Na NASCAR Brasil, o uso do Militec 1 faz parte desse processo desde a preparação inicial.

“Na hora de instalar o virabrequim, por exemplo, já utilizamos o produto para facilitar o ajuste. A proteção nas bronzinas é muito evidente, evitando que risque, e o atrito praticamente desaparece. É impressionante”, garante o preparador.

Righi explica que a formação dessa película reduz a fricção entre componentes móveis e contribui para preservar tolerâncias críticas mesmo sob temperaturas elevadas.

Militec 1 utilizado nos motores da Nascar Brasil
O Militec 1 está presente em todos os carros da NASCAR Brasil como produto oficial da categoria. Foto: Luciano Santos/SIGCom

Durabilidade ao longo da temporada

Os efeitos dessa proteção aparecem com mais clareza conforme o motor acumula quilometragem em corrida.

Ao longo do campeonato, a manutenção preventiva permite observar diretamente o comportamento dos componentes submetidos a maior esforço mecânico.

Entre seis e sete motores passam por revisão completa a cada etapa, normalmente com cerca de 1.500 quilômetros de uso acumulado.

“Substituímos principalmente anéis e bronzinas. Sem o tratamento com Militec 1, a deterioração dessas peças seria muito mais rápida.”

Esse acompanhamento ajuda a explicar por que o desgaste por atrito deixou de ser uma preocupação na categoria.

Proteção em condições extremas

Em alguns casos, os efeitos aparecem de forma ainda mais evidente durante situações fora do padrão esperado de funcionamento.

“Houve uma situação em que o bujão do cárter caiu durante o funcionamento e o carro chegou aos boxes normalmente. Quando abrimos o motor, não havia danos.”

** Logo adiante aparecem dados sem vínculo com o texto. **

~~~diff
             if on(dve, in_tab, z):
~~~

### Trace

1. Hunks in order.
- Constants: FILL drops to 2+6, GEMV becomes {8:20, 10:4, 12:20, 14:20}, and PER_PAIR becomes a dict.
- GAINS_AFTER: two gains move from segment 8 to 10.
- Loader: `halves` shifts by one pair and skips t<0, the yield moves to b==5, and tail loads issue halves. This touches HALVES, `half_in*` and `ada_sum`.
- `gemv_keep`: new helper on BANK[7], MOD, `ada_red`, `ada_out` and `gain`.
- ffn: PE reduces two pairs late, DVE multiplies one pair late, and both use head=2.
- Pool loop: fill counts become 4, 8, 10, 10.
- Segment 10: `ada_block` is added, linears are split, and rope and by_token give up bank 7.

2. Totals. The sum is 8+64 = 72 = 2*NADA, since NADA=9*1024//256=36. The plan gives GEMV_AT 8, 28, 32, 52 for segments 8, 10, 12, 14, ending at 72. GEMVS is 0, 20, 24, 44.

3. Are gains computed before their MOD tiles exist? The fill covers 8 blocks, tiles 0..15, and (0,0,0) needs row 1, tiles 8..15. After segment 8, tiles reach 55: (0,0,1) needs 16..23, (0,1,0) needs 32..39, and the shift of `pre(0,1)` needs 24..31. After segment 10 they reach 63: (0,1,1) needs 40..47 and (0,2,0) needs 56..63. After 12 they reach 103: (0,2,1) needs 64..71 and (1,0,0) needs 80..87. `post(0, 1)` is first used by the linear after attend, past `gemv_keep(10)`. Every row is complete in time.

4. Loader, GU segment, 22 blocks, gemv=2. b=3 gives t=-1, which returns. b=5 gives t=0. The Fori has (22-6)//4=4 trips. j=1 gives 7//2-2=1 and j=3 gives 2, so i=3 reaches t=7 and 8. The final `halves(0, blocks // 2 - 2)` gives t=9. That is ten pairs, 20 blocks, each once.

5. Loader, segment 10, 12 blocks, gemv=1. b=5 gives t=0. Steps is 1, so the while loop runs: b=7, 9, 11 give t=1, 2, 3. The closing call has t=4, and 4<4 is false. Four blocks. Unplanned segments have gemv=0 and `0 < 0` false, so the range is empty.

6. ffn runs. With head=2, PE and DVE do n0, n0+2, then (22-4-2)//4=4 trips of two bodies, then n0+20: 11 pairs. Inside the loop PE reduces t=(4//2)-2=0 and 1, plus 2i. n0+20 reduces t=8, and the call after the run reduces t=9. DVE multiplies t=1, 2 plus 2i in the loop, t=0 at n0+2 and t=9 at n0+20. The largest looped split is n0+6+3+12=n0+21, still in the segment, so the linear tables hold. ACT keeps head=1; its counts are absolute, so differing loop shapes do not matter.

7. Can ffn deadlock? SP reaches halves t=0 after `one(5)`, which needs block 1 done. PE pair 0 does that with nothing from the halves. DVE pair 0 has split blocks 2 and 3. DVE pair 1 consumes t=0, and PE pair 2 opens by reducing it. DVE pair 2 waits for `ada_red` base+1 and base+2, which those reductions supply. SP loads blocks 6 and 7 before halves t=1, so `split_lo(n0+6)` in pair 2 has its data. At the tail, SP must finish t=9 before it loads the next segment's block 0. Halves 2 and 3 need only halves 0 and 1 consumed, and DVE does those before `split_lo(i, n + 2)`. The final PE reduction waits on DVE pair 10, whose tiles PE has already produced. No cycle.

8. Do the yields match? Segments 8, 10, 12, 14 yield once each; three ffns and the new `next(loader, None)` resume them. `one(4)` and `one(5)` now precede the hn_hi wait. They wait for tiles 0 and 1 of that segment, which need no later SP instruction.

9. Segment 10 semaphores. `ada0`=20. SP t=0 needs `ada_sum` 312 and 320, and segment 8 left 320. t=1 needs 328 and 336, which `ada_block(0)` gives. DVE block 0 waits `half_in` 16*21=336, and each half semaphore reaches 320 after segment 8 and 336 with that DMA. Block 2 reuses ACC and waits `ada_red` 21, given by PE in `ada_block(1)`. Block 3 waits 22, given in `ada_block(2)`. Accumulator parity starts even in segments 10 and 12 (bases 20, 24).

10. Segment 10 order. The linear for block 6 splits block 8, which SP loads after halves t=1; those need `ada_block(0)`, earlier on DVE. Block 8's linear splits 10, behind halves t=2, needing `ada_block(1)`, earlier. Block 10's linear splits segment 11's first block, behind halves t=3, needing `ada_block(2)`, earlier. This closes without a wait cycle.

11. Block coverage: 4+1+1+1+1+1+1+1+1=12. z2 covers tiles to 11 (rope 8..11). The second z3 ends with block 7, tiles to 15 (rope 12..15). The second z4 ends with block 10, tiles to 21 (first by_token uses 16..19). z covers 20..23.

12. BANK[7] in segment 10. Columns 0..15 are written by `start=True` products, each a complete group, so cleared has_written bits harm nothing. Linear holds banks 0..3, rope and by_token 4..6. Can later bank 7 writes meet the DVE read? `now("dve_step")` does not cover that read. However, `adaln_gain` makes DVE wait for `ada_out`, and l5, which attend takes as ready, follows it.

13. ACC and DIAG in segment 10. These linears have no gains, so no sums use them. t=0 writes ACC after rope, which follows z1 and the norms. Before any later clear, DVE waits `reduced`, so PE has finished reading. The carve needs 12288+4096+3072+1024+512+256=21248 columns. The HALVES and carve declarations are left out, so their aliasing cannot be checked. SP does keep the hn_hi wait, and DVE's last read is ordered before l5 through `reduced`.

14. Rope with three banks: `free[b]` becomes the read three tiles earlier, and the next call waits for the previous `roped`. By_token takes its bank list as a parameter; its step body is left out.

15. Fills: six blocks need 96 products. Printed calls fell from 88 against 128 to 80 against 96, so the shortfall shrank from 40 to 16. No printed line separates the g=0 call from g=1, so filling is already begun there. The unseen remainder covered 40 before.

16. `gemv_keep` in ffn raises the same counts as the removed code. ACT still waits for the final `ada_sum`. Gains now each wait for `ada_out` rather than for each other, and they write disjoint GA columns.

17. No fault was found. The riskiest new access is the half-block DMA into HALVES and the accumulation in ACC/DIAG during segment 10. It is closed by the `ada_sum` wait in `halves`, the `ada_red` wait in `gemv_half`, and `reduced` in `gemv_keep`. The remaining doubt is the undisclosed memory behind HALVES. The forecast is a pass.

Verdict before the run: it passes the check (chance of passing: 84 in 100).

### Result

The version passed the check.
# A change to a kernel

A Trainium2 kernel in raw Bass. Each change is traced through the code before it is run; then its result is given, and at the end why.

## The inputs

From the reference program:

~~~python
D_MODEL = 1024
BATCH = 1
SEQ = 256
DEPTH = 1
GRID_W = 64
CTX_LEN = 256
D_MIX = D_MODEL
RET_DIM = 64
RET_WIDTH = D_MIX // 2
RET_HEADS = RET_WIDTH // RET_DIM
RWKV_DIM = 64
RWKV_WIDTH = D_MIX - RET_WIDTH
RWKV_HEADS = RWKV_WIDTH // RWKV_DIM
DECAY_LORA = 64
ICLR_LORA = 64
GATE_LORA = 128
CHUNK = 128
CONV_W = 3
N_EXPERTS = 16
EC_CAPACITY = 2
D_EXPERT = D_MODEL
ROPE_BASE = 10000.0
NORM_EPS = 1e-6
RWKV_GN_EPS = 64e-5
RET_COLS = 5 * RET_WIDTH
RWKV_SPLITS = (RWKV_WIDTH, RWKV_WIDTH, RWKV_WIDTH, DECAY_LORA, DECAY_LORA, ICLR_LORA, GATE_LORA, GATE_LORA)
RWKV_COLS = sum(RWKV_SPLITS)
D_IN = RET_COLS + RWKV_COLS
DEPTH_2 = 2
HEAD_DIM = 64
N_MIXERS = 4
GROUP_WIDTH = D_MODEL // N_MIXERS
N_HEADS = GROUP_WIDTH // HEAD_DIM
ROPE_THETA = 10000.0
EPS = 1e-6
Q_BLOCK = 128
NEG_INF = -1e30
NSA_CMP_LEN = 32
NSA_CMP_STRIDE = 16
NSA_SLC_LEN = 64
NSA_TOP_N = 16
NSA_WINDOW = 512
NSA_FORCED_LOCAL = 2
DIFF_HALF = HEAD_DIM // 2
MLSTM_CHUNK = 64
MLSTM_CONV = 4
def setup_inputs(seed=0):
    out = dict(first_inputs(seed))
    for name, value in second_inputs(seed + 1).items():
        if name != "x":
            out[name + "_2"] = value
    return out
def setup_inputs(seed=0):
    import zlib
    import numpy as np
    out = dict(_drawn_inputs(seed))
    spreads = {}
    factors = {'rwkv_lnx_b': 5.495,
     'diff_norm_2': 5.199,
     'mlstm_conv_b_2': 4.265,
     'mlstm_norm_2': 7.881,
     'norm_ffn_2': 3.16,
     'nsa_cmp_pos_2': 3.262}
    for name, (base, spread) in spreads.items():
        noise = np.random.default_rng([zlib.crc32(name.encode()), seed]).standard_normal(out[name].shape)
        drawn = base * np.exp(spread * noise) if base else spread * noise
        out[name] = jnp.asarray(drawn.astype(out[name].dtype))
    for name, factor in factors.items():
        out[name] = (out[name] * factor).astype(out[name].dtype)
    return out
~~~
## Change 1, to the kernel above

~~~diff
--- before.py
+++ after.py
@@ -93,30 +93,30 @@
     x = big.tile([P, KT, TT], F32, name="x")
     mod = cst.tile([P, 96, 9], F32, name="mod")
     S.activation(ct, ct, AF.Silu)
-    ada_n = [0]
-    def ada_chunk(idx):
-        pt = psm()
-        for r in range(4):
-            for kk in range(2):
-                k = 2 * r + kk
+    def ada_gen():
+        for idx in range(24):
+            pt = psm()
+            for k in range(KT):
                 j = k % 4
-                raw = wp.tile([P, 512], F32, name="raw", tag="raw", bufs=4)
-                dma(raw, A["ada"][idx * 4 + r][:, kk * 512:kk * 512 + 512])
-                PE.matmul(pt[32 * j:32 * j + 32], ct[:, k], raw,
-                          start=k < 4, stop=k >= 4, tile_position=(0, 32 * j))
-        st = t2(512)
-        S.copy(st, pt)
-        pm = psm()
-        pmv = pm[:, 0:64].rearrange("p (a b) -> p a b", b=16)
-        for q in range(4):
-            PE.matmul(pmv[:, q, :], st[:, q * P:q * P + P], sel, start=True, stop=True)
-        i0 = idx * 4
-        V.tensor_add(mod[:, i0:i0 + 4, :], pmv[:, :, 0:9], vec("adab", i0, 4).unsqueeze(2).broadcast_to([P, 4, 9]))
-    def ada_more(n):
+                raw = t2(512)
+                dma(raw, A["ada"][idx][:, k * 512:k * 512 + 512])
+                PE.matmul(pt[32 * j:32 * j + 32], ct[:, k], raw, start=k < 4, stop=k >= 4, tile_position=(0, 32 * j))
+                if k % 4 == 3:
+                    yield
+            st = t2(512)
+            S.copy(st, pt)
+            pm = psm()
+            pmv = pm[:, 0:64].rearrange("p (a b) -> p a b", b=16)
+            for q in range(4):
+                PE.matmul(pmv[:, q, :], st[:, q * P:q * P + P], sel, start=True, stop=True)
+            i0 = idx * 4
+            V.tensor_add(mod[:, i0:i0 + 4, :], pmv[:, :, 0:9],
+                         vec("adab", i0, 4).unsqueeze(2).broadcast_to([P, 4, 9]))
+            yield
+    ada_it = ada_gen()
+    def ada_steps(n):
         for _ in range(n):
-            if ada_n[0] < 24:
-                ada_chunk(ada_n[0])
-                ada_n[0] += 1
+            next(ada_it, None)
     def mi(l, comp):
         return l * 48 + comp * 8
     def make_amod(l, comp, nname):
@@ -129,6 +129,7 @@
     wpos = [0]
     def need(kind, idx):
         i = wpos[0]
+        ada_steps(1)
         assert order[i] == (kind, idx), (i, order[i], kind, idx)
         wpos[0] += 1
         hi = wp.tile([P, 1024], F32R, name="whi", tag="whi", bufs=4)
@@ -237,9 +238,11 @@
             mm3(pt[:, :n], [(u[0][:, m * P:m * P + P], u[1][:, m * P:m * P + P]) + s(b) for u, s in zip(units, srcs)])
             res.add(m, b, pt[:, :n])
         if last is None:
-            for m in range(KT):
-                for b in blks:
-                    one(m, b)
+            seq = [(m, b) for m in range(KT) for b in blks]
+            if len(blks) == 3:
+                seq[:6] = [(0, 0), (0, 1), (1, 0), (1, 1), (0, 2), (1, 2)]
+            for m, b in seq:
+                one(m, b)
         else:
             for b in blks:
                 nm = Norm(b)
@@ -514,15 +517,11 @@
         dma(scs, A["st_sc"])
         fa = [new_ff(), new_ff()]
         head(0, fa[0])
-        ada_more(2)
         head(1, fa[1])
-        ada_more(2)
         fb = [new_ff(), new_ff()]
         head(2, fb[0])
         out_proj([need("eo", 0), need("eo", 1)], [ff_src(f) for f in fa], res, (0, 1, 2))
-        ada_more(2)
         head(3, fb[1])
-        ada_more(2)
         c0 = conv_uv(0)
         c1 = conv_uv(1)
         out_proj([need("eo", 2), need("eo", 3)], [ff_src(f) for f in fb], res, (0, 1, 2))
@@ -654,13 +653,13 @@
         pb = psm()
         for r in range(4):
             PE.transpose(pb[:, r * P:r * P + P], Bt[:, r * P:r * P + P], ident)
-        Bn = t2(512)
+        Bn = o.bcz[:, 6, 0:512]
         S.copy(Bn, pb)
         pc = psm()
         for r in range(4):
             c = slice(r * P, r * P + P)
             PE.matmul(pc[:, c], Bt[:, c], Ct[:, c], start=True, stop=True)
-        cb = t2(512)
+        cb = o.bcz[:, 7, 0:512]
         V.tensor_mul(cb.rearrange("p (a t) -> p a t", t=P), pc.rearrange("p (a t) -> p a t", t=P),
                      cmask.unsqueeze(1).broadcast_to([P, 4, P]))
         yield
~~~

Relatos como esse ajudam a ilustrar o comportamento da película formada nas superfícies metálicas, resultado da tecnologia de Lubrificação por Impregnação a Seco, capaz de aumentar significativamente a resistência ao desgaste mesmo sob condições críticas.

Da pista para o uso diário

Soluções desenvolvidas em ambiente de competição frequentemente antecipam aplicações para veículos de rua.

Parte desse conhecimento pode ser utilizada também no uso cotidiano, especialmente quando o objetivo é reduzir desgaste interno e ampliar a vida útil do conjunto mecânico.

“Eu recomendo o uso do Militec 1 desde carros zero quilômetro”, encerra Righi.

Na prática, a redução de atrito contribui para preservar componentes críticos como bronzinas, pistões e virabrequim, componentes que determinam grande parte o tempo de vida do motor.

Preparação e prevenção é a melhor estratégia

A confiabilidade observada na NASCAR Brasil resulta da combinação entre evolução estrutural dos motores e uma rotina rigorosa de manutenção preventiva ao longo da temporada.

Esse acompanhamento permite identificar desgastes antes que se tornem problemas em pista e ajuda a explicar a baixa incidência de quebras na categoria.

Em um ambiente onde os motores operam continuamente próximos do limite, soluções voltadas à proteção interna deixam de ser apenas um diferencial e passam a integrar a base da confiabilidade mecânica, ampliando durabilidade, estabilidade e eficiência tanto nas pistas quanto fora delas.